Bush’s plans for war have nothing to do with concerns about democracy or
justice. "What talks in the region? Power," raved right-wing Washington
Post columnist Charles Krauthammer earlier this year. "Fear.
Respect for American power."
The Bush gang is ready to wreak further havoc in Iraq to show that the US
government can do whatever it likes around the globe.
A debate has broken out within the Washington establishment about Bush’s
war plans. Some veteran hawks – like Brent Scowcroft, the former
national security adviser and tight Bush family friend, and former
Secretary of State Henry Kissinger – publicly opposed launching a new
attack. In the Wall Street Journal, Scowcroft warned that an
invasion could unleash "an Armageddon in the Middle East."
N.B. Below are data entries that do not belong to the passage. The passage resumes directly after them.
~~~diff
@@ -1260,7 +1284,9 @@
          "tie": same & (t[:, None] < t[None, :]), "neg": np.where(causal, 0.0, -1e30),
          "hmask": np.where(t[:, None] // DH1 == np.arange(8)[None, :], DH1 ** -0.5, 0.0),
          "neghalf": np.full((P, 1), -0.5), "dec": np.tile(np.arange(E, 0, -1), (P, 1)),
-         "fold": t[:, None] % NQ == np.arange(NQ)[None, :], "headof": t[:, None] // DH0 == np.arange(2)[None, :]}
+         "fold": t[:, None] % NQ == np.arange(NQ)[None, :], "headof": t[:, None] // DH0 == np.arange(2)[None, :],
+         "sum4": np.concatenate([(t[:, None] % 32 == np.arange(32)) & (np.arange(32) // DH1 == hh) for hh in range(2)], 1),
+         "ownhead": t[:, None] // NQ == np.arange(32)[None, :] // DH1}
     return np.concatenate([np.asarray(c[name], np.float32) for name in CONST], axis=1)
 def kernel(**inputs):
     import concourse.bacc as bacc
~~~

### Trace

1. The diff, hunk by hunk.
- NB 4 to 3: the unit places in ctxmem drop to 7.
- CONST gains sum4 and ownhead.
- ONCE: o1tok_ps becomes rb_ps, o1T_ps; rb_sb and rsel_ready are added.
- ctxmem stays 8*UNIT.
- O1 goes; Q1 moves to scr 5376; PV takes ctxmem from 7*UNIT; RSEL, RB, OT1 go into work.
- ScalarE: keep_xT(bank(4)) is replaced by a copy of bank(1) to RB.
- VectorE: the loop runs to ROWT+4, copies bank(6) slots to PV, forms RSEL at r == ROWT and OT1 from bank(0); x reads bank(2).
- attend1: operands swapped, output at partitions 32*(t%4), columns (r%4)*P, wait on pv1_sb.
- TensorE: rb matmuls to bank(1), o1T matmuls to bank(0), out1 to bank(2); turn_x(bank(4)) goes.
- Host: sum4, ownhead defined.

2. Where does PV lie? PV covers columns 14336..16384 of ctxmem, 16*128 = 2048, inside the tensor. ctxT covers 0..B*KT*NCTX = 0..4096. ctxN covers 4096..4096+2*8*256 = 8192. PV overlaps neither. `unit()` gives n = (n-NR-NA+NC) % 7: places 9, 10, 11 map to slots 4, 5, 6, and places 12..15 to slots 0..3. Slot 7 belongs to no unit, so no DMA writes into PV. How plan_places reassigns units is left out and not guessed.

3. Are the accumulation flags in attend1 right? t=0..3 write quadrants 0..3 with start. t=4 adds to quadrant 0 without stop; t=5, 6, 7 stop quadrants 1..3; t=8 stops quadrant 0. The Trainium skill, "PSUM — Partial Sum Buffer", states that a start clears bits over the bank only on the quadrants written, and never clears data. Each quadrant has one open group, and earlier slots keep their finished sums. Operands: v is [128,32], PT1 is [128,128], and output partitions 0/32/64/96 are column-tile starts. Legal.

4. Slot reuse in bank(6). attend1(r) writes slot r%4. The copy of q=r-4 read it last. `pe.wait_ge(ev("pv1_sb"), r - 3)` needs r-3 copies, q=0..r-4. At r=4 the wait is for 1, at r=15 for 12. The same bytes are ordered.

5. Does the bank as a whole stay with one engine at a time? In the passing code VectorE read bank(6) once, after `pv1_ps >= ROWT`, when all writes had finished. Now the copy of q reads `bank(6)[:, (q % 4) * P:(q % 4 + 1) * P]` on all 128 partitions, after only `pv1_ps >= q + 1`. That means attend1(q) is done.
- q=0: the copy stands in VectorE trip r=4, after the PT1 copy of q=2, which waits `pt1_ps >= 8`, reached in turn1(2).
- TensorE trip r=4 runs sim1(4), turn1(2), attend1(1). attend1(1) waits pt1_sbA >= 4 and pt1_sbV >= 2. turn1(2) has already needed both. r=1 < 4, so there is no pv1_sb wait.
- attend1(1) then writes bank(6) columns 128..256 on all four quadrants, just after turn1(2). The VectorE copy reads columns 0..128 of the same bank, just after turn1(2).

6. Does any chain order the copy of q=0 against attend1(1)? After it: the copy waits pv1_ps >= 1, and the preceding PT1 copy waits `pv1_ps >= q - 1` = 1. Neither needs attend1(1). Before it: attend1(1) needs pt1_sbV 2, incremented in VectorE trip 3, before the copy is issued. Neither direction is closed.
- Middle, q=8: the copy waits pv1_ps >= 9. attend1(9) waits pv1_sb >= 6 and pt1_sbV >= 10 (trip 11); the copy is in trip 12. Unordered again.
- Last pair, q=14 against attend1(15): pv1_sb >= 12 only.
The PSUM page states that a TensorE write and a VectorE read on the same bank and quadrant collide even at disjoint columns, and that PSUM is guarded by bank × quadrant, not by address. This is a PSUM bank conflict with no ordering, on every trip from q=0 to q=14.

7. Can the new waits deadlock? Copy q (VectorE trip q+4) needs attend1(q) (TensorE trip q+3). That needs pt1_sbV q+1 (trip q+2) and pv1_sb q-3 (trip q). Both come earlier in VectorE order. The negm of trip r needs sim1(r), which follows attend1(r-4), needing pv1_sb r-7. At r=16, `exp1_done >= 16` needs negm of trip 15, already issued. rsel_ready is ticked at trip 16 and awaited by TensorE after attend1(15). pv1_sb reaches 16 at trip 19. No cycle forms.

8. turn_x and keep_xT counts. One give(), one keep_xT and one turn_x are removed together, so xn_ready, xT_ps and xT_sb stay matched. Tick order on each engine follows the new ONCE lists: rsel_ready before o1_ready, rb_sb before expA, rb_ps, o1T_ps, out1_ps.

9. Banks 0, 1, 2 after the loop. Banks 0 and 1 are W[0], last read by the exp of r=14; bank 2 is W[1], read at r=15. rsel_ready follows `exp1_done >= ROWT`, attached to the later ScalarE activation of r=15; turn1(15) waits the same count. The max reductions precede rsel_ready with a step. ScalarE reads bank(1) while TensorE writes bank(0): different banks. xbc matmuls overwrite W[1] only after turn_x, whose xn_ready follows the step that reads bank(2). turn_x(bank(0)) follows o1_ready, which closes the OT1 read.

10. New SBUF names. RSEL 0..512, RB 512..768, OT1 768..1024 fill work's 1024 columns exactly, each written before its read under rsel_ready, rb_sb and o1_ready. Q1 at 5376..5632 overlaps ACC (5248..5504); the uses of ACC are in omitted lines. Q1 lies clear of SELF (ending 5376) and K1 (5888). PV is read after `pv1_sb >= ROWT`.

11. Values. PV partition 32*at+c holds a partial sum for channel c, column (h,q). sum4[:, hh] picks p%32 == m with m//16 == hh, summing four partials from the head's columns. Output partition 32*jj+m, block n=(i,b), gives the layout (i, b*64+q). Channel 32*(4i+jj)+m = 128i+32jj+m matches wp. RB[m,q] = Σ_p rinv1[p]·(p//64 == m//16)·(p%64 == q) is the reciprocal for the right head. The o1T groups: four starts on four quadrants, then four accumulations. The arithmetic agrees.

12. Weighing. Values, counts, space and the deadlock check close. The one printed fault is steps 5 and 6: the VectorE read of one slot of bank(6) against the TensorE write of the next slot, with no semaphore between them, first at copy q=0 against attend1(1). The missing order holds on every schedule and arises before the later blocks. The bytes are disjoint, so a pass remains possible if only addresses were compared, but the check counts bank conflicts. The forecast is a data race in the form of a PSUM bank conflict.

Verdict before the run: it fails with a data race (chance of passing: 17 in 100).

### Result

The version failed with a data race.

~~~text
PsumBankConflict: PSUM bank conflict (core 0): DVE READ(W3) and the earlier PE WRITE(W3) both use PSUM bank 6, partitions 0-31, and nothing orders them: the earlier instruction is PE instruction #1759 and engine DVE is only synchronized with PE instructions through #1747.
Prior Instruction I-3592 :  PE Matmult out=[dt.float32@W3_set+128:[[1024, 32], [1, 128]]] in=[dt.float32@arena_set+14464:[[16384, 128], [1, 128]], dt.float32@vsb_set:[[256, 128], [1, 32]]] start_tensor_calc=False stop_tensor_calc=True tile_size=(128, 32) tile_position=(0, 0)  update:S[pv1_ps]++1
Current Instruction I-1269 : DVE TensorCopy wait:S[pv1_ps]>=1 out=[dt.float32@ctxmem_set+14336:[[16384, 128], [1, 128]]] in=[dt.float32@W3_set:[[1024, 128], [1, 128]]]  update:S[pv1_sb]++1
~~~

These hawks haven’t turned into doves. They’re just worried that this
isn’t the right time or the right reason to go after Iraq. After all,
the Bush administration has failed to produce any link at all between
Saddam and the September 11 attacks – the main justification for Bush’s
"war on terrorism."
The US doesn’t have any evidence that the Iraqi regime is producing the
"weapons of mass destruction" that Bush claims. And even staunch
US allies in Europe and the Middle East are opposing any new US action
against Iraq.
Given all the lies that Washington has told during its race to war, it’s
no surprise that a majority of people say they support military action
against Iraq to oust Saddam. What’s surprising, in fact, is the growing
numbers who have doubts – who have begun to question the administration’s
claim that a devastated and poverty-stricken society represents a threat
to the US. These doubts will only grow as the US moves closer to an
all-out assault.
Iraq has been devastated by more than a decade of US war. But the Bush
gang has even worse in store. We have to stand up and speak out against
Bush’s new war on Iraq before it begins.